Guillermo del Toro is an artist of boundless creativity and inexhaustible passion, which is both a blessing to cinephiles and a hurdle when it comes to actually getting films made within the U.S. Hollywood system. Unlike the typical filmic mercenary, del Toro simply doesn’t make decisions based on profitability or audience pandering—he tends to make exactly the film that he wants to make, and that makes studios nervous. It’s one of the reasons why the man has been so associated over the years with highly ambitious film projects that don’t end up coming to fruition, and one of the most famous of those has long been his planned adaptation of H.P. Lovecraft’s long Antarctic novella At the Mountains of Madness.

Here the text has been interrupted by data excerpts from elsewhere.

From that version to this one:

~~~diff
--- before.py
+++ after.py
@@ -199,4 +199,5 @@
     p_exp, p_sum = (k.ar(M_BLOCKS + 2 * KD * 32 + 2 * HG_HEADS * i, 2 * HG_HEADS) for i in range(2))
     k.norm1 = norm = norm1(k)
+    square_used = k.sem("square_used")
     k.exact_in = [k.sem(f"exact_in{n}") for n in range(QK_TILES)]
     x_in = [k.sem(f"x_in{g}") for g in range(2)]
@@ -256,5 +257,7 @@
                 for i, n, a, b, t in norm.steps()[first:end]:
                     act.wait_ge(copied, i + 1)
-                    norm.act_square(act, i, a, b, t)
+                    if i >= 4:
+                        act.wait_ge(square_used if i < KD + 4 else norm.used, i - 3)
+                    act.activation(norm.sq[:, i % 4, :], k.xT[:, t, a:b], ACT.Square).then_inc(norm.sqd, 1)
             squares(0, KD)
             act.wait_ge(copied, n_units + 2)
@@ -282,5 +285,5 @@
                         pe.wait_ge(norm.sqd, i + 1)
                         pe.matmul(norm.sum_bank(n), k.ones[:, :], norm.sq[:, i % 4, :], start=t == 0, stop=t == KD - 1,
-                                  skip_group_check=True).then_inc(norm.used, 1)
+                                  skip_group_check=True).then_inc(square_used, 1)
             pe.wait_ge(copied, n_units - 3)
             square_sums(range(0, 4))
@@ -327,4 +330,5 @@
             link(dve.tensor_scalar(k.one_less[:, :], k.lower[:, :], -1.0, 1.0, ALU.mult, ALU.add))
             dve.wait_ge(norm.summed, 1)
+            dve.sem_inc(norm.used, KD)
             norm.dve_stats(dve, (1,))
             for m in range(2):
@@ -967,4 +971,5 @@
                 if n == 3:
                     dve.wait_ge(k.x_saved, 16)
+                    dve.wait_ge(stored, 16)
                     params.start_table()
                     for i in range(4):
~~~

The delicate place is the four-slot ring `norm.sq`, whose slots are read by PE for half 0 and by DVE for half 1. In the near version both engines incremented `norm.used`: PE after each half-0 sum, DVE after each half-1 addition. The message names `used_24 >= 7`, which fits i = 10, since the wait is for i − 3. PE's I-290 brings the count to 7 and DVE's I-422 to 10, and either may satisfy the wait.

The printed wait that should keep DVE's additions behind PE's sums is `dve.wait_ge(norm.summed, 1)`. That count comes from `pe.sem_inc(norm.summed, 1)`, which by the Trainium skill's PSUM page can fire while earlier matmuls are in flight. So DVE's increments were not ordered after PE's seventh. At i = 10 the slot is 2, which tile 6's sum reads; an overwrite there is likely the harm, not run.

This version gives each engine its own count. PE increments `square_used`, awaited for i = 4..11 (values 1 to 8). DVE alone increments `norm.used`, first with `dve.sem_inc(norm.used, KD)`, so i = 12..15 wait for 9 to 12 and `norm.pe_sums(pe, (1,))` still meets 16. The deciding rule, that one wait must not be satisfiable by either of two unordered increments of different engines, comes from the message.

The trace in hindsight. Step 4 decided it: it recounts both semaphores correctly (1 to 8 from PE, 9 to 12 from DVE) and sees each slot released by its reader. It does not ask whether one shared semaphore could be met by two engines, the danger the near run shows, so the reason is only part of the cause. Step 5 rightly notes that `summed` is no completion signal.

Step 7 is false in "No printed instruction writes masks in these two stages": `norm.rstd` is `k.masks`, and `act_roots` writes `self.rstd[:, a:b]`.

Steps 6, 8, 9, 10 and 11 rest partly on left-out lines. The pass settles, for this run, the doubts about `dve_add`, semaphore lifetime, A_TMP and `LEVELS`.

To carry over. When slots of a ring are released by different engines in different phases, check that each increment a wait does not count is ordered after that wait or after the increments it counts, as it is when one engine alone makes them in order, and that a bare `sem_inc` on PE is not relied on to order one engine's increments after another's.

For years now, this project has been treated as if it was effectively dead, but in a recent interview with The Kingcast, del Toro dove back into his aspirations for the project, revealing that he still intends to make At the Mountains of Madness someday if he can. This version, though, would likely be significantly different from the one he would have made when he first wrote the script, reflecting the changed market for indie horror cinema in particular. Said del Toro:

“The thing with Mountains is, the screenplay I co-wrote fifteen years ago is not the screenplay I would do now, so I need to do a rewrite. Not only to scale it down somehow, but because back then I was trying to bridge the scale of it with elements that would make it go through the studio machinery.”

The director is essentially saying that no longer would his version of Mountains of Madness need to be made palatable to a big studio and made on a big budget, which was always one of the things that kept it from getting made—no studio wanted to dump $150 million or more into an R-rated horror film of an IP that isn’t particularly well known. Universal at one point picked up a version that was set to star Tom Cruise, but again the studio eventually ended up with cold feet. Del Toro’s revised Mountains of Madness, meanwhile, would be a considerably more intimate affair, and one that the director notes would be much “weirder.” As he put it:

“I don’t think I need to reconcile that anymore. I can go to a far more esoteric, weirder, smaller version of it. You know, where I can go back to some of the scenes that were left out. Some of the big set pieces I designed, for example, I have no appetite for. Like, I’ve already done this or that giant set piece. I feel like going into a weirder direction. I know a few things will stay. I know the ending we have is one the most intriguing, weird, unsettling endings, for me. There’s about four horror set pieces that I love in the original script. So, you know, it would be my hope. I certainly get a phone call every six months from Don Murphy going ‘Are we doing this or what? Are you doing this next or what?’ and I say ‘I have to take the time to rewrite it.’”

So once again, we’re left waiting for del Toro to complete his own creative process, which always seems to involve juggling about half a dozen projects, before turning his attention back to Mountains of Madness. In a few weeks, that will include the release of his latest feature Nightmare Alley on Dec. 17, 2021, but if we’re lucky, maybe del Toro will find some time to overhaul that long-gestating Lovecraft script again. It’s a passion project that just about every fan would like to see finally come to fruition.